Here, $\widehat{\mathbf{R}}$ is the unit vector between the moving charge at point P at the retarded time, while $\mathbf{v}$ is the velocity of the charge.

As there is an implicit r-dependence in the retarded time, differentiation of the potential leads to a $1/r$-dependence in the fields: the latter results in a net flow of $EM$ energy towards infinity.

The differentiation of the Liénard–Weichart potentials gives the radiation field of the moving charge:

$$\begin{array}{ccc}\hfill \mathbf{E}(\mathbf{r},t)& =& \hfill \frac{q}{4\pi {ϵ}_0}\left\{\frac{\widehat{\mathbf{R}}}{{(1-\widehat{\mathbf{R}}·\beta )}^{3}R}\times \frac{1}{c}\left[(\widehat{\mathbf{R}}-\beta )\times \dot{\beta }\right]\right\},\hfill \\ \hfill \mathbf{B}(\mathbf{r},t)& =& \hfill \frac{1}{c}\widehat{\mathbf{R}}\times \mathbf{E}(\mathbf{r},t),\hfill \end{array}$$

(2)

where $\beta$ and $\dot{\beta }$ are the charged particle’s velocity and acceleration divided by c at the retarded time, while $\mathbf{E}$, $\mathbf{B}$, and $\widehat{\mathbf{R}}$ are mutually perpendicular.
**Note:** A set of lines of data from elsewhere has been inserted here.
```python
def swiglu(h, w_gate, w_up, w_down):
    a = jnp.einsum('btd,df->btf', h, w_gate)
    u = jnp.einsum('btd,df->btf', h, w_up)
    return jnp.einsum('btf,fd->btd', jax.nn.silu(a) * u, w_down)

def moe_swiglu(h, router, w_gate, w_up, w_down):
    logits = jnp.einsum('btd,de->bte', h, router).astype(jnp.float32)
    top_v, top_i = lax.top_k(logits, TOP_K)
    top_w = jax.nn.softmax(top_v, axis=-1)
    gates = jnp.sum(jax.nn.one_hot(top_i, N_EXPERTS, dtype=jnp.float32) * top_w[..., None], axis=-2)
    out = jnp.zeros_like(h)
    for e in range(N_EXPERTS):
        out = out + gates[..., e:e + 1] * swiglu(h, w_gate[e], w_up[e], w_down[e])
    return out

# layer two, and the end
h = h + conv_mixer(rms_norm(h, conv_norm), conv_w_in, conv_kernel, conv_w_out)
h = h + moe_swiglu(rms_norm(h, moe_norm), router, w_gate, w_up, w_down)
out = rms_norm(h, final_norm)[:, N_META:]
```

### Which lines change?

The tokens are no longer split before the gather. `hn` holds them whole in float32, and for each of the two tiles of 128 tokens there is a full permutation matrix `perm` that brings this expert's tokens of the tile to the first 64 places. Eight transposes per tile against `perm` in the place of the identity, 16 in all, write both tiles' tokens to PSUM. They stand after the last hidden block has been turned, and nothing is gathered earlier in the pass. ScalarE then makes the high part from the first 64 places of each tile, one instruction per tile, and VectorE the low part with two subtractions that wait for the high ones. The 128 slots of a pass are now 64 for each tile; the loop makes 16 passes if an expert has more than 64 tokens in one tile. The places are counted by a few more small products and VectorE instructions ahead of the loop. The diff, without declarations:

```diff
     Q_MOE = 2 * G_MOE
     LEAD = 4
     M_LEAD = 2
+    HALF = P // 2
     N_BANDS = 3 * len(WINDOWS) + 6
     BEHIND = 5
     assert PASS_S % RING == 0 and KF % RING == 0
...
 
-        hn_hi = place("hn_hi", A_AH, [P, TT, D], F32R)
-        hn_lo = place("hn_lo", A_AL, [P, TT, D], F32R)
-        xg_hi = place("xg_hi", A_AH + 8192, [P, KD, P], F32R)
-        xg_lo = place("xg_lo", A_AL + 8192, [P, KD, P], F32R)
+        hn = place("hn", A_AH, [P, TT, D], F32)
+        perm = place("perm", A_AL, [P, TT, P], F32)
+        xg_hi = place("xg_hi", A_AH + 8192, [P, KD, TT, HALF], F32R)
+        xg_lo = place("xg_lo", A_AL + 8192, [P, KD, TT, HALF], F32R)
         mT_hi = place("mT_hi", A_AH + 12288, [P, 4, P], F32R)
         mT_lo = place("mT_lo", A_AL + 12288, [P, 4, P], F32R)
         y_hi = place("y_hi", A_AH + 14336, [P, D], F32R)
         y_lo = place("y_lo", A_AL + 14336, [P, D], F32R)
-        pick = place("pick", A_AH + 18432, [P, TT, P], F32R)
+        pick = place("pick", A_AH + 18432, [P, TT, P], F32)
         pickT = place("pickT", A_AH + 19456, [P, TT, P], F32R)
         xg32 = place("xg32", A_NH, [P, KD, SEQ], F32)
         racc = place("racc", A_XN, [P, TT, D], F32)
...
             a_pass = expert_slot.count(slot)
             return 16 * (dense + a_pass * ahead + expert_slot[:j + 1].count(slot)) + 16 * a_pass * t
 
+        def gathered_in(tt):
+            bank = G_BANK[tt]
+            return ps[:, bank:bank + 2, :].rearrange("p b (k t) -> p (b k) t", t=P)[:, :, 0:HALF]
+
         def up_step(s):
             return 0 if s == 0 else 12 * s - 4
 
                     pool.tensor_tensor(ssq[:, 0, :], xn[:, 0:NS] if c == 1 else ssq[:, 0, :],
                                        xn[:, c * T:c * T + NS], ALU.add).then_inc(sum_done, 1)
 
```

The many-electron Hamiltonian of an atom or molecule in a magnetic field can be written in terms of sums of orbital and spin angular momenta:

$$\widehat{\mathbf{H}}=\widehat{\mathbf{Ho}}+\frac{1}{2}\sum _{i=1}^N\mathbf{B}·\mathbf{lo},\mathbf{i}+\mathbf{B}·\mathbf{S}+\frac{1}{8}\sum _{i=1}^N(B^2{ro,i}^2-{(\mathbf{B}·\mathbf{ro},\mathbf{i})}^2),$$

(3)

where $\mathbf{S}$ is the total spin, $\mathbf{ro},\mathbf{i}$ denotes the position of the ith electron with respect to the global gauge origin $\mathbf{O}$, and $\mathbf{lo},\mathbf{i}=-i\mathbf{ro},\mathbf{i}\times {\nabla }_i$ is the canonical angular momentum.
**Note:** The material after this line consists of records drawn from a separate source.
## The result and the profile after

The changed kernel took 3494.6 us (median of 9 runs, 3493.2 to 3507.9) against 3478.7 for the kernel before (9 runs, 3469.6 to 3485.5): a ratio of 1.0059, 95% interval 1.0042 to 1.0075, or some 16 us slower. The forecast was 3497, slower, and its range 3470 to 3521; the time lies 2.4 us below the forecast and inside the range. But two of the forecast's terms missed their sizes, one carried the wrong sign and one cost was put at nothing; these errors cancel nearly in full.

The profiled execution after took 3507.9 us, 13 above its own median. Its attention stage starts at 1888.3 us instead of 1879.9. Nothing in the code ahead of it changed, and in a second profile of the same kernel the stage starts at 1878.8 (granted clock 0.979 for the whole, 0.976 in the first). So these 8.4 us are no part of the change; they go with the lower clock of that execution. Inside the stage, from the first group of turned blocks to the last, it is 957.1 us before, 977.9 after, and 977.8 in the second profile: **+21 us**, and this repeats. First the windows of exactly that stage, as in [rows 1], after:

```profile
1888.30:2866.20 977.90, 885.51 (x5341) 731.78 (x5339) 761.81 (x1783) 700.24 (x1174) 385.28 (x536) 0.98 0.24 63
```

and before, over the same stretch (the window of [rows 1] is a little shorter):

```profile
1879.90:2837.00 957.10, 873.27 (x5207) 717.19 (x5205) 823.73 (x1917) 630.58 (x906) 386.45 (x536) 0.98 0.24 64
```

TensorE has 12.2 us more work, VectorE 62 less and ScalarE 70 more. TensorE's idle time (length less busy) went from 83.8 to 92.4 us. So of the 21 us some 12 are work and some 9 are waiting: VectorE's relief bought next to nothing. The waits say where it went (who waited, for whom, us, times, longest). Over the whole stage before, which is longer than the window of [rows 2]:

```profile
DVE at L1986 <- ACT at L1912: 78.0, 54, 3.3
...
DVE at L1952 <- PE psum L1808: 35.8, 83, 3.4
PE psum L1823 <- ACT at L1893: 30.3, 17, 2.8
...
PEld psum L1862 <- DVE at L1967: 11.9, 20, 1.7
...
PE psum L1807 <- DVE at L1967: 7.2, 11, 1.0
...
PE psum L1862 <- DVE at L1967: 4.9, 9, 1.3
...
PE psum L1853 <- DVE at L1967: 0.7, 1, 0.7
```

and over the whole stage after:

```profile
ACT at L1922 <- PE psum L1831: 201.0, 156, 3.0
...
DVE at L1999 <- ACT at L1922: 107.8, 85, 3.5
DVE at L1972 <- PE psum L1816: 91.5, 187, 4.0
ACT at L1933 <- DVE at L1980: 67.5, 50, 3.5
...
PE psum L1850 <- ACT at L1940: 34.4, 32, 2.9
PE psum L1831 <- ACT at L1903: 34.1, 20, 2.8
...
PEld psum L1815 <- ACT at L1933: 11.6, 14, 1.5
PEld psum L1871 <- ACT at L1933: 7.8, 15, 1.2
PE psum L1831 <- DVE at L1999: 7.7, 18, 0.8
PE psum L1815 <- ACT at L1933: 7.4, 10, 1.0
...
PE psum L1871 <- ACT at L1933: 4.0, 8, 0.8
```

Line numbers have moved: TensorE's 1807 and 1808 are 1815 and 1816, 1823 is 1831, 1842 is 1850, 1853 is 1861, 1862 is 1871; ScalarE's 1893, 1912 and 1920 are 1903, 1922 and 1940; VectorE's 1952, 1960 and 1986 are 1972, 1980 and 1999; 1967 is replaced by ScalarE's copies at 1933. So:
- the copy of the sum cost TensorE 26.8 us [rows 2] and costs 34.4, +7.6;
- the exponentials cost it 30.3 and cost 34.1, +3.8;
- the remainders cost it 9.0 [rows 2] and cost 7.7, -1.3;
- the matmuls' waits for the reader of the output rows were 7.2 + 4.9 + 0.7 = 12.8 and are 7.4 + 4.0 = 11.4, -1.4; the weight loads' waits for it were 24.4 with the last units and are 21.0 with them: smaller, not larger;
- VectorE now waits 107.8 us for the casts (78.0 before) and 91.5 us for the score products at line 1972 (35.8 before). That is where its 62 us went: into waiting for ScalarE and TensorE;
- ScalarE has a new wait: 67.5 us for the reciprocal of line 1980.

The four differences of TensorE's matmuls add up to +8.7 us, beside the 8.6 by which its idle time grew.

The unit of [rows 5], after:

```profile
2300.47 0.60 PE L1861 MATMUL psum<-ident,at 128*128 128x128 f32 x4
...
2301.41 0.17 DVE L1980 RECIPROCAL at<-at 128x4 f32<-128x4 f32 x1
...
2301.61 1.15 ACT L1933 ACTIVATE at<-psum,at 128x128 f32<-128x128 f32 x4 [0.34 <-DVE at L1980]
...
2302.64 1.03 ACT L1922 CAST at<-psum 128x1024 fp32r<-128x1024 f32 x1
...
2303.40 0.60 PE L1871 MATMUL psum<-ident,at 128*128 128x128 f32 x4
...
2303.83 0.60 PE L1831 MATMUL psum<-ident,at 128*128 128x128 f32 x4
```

Choosing the gauge origin $\mathbf{O}=0$ and the magnetic field in the direction of the z axis, e.g., $\mathbf{B}=B\widehat{\mathbf{z}}$, the above equation simplifies to:

$$H=H_0+\frac{1}{2}B{L}_z+B{S}_z+\frac{1}{8}{B}^2(x^2+y^2).$$

(4)

In this case, only the z projections of the orbital and spin angular momentum operators $L_z$ and $S_z$ contribute to the orbital-Zeeman and spin-Zeeman terms. For a more detailed description, the reader is referred to [13].

Applying an EM field means that the atoms/molecules are perturbed by both the electric and magnetic fields. The typical energy shift in the linear Stark effect is $\Delta E\sim e\epsilon a_0\sim e\epsilon \hslash /mc\alpha$, while in the Zeeman effect it is $\Delta E\sim eB\hslash /2m\sim eϵ\hslash /2mc$; therefore, the effects of the electric field are larger by a factor of $1/\alpha$ ($\alpha =1/137$ is the fine structure constant).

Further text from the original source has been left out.